- [PROBLEM TO SOLVE]:
Search the material below for "XRING" and copy every line where it occurs.

- [AVAILABLE DATA]:
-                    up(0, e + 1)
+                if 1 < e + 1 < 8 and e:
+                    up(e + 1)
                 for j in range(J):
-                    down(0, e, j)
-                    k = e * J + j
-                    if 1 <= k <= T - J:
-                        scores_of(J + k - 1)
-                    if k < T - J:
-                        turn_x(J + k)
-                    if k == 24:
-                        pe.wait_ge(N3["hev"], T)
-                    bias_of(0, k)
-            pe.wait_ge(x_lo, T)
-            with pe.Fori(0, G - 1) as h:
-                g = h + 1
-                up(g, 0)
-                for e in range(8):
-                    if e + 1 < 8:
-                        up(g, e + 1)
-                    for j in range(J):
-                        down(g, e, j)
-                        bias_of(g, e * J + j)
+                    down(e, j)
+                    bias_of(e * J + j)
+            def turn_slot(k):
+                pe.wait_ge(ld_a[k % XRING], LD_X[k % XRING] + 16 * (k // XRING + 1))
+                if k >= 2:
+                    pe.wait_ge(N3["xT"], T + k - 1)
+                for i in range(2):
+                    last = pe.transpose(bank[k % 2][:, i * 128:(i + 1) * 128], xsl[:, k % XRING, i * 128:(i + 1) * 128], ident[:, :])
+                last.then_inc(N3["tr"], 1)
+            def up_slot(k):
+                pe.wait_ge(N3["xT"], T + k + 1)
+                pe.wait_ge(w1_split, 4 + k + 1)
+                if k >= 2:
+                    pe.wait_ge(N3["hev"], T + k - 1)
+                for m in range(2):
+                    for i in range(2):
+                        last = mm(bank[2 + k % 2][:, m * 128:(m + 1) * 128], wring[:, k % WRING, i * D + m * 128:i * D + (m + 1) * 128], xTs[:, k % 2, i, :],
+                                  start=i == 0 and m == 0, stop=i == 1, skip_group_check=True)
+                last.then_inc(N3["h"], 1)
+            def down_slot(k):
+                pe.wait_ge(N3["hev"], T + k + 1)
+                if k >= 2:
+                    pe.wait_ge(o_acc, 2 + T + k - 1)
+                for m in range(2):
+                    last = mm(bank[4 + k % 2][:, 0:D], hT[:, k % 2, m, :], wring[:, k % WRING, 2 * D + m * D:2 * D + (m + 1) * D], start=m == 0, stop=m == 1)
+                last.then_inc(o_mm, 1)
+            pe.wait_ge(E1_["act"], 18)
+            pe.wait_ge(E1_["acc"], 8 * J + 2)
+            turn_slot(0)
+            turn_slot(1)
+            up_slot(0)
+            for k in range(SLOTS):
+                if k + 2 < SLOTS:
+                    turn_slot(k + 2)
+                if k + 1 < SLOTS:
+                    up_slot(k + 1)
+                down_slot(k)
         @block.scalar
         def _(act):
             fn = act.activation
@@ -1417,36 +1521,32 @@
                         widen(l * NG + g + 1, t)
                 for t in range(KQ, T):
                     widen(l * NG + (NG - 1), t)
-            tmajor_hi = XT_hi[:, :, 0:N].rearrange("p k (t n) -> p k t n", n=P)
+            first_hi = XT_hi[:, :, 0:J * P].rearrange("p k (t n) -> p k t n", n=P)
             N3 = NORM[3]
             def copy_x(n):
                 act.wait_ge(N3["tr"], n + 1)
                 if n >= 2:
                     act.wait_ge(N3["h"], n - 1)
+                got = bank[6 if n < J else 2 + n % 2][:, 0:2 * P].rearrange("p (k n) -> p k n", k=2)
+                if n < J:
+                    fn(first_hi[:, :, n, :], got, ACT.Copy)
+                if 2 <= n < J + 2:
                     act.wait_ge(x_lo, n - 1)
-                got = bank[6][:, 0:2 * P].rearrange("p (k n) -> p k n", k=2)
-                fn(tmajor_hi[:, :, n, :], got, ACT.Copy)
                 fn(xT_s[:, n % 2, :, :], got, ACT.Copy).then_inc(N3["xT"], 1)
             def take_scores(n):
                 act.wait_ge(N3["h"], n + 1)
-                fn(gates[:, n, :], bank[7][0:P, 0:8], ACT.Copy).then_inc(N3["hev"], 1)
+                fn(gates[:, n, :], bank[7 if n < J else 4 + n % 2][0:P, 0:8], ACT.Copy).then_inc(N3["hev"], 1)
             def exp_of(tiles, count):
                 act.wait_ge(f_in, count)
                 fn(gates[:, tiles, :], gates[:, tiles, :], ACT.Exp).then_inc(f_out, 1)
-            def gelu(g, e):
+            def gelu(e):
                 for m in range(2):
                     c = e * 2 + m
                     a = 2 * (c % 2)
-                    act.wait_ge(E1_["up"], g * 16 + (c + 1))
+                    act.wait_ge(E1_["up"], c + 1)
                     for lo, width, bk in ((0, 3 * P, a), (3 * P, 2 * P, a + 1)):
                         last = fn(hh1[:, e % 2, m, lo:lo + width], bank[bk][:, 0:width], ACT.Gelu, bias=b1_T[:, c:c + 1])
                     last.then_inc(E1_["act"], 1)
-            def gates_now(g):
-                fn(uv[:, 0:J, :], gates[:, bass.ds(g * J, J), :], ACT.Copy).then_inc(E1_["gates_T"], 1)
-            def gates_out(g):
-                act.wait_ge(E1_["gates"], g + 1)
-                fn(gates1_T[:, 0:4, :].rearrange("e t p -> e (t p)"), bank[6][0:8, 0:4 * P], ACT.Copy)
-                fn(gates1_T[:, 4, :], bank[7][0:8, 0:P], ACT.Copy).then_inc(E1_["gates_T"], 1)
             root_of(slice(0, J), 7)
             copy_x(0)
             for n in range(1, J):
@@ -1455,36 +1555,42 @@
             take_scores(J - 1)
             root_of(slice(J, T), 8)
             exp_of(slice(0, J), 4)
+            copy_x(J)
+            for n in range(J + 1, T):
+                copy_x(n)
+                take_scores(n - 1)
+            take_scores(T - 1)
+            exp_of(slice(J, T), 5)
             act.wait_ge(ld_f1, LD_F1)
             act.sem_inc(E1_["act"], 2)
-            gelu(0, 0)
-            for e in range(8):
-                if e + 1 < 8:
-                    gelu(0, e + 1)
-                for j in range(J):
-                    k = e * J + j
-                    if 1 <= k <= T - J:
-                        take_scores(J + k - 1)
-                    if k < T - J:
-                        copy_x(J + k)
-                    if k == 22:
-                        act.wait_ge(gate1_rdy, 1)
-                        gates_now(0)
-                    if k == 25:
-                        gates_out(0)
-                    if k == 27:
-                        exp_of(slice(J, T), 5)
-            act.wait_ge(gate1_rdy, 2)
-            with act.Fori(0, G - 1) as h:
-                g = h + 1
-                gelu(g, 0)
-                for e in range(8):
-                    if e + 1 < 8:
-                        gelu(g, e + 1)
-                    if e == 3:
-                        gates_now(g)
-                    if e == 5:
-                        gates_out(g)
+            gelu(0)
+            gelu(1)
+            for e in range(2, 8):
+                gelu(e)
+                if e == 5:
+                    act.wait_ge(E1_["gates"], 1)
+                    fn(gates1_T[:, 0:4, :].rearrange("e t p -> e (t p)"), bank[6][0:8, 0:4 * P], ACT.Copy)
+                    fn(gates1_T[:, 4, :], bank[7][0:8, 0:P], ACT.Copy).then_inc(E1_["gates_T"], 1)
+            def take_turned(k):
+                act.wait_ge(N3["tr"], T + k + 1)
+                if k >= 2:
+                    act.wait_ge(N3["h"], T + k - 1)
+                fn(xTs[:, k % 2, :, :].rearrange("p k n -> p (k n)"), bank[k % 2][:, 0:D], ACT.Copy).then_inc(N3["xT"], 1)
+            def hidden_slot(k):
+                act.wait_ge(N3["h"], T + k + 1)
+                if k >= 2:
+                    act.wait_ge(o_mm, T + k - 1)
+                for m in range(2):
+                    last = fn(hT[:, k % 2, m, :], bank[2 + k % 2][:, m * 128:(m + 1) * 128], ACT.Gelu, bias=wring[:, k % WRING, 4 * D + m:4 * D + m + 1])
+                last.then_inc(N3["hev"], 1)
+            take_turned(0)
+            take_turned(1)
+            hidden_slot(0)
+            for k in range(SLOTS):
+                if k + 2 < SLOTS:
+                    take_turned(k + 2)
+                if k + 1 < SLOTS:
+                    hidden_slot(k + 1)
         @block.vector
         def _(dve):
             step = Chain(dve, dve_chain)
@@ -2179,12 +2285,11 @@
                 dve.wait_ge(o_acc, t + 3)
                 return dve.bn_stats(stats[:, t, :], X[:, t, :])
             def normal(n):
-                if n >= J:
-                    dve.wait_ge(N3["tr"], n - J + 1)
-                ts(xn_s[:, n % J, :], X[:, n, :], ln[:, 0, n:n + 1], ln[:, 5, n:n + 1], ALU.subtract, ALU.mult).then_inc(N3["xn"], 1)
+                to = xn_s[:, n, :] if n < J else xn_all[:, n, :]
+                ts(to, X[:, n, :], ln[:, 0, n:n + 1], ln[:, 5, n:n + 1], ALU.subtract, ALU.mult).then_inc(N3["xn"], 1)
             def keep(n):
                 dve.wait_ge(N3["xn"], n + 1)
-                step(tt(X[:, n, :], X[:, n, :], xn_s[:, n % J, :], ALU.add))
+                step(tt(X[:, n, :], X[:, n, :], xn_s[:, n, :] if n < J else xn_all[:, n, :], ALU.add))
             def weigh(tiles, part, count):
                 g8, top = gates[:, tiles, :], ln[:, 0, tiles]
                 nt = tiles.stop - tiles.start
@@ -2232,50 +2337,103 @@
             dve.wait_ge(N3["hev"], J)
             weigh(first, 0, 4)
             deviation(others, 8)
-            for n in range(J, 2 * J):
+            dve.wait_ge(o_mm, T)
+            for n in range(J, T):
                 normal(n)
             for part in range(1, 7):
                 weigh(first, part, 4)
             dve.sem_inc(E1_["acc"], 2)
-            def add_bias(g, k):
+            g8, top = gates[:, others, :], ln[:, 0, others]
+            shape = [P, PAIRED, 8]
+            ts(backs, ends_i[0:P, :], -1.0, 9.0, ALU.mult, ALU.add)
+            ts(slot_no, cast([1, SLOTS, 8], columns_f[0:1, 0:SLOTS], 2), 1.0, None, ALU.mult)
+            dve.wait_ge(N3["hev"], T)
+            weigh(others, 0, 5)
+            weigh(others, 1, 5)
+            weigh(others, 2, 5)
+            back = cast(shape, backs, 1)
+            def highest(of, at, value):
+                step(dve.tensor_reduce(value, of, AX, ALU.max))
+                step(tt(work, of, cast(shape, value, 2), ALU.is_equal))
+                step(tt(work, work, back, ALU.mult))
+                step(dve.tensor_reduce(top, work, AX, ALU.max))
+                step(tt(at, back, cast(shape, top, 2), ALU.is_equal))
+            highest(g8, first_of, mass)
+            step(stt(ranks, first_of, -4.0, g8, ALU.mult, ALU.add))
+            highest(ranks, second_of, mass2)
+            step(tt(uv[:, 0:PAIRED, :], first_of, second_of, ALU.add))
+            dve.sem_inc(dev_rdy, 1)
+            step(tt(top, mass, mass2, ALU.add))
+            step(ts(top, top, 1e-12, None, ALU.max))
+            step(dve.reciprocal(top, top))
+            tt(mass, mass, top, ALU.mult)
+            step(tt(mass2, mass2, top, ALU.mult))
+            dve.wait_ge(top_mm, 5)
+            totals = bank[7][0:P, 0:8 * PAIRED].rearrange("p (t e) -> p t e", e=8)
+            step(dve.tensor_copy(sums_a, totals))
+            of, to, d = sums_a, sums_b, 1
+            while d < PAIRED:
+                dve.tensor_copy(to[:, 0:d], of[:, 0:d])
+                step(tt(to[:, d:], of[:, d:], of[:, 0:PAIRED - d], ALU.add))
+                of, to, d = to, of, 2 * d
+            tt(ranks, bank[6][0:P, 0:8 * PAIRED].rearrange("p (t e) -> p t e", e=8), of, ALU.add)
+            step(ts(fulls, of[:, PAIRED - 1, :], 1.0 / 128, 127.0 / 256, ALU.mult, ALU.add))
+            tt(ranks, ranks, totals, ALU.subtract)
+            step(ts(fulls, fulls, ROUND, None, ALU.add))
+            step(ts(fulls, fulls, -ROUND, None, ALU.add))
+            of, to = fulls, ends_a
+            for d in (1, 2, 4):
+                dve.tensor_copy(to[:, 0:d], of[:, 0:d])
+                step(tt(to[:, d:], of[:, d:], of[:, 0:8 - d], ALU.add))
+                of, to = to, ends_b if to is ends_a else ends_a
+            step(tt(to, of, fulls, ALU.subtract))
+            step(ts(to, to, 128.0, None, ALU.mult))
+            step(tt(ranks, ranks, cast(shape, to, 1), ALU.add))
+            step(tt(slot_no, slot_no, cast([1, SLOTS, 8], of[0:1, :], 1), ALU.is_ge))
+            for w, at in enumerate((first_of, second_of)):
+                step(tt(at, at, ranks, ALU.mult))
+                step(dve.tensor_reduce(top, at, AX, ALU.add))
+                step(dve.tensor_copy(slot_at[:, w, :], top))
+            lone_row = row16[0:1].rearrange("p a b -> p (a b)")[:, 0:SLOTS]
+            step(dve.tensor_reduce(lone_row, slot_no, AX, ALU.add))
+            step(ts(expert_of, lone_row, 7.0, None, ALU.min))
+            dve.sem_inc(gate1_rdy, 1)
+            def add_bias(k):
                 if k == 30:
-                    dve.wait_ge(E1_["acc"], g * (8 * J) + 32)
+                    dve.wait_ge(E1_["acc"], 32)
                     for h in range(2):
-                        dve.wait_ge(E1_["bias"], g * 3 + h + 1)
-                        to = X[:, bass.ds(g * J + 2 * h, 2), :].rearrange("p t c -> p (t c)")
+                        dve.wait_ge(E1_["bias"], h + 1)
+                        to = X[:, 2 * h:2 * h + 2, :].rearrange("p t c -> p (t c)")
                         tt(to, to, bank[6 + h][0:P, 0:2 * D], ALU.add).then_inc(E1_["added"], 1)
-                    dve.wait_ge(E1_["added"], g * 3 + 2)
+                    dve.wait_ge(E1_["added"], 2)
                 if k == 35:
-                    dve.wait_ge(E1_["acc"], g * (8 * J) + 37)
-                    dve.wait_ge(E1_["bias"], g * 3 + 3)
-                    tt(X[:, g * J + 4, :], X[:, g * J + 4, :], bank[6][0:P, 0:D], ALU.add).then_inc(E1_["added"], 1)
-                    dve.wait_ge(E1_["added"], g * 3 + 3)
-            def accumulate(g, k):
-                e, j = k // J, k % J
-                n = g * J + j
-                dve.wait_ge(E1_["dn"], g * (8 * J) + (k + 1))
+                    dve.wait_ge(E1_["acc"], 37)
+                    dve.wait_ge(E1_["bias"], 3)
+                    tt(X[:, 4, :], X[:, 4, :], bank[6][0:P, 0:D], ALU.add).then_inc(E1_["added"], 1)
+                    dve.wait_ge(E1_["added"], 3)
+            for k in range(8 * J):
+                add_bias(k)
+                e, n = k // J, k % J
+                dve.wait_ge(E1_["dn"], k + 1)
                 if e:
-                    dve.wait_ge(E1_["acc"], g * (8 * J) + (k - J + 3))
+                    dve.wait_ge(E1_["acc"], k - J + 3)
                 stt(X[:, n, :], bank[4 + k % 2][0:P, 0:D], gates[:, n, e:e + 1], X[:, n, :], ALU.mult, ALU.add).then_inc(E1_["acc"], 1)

- [ANSWER TO THE PROBLEM]:
+                pe.wait_ge(ld_a[k % XRING], LD_X[k % XRING] + 16 * (k // XRING + 1))
+                    last = pe.transpose(bank[k % 2][:, i * 128:(i + 1) * 128], xsl[:, k % XRING, i * 128:(i + 1) * 128], ident[:, :])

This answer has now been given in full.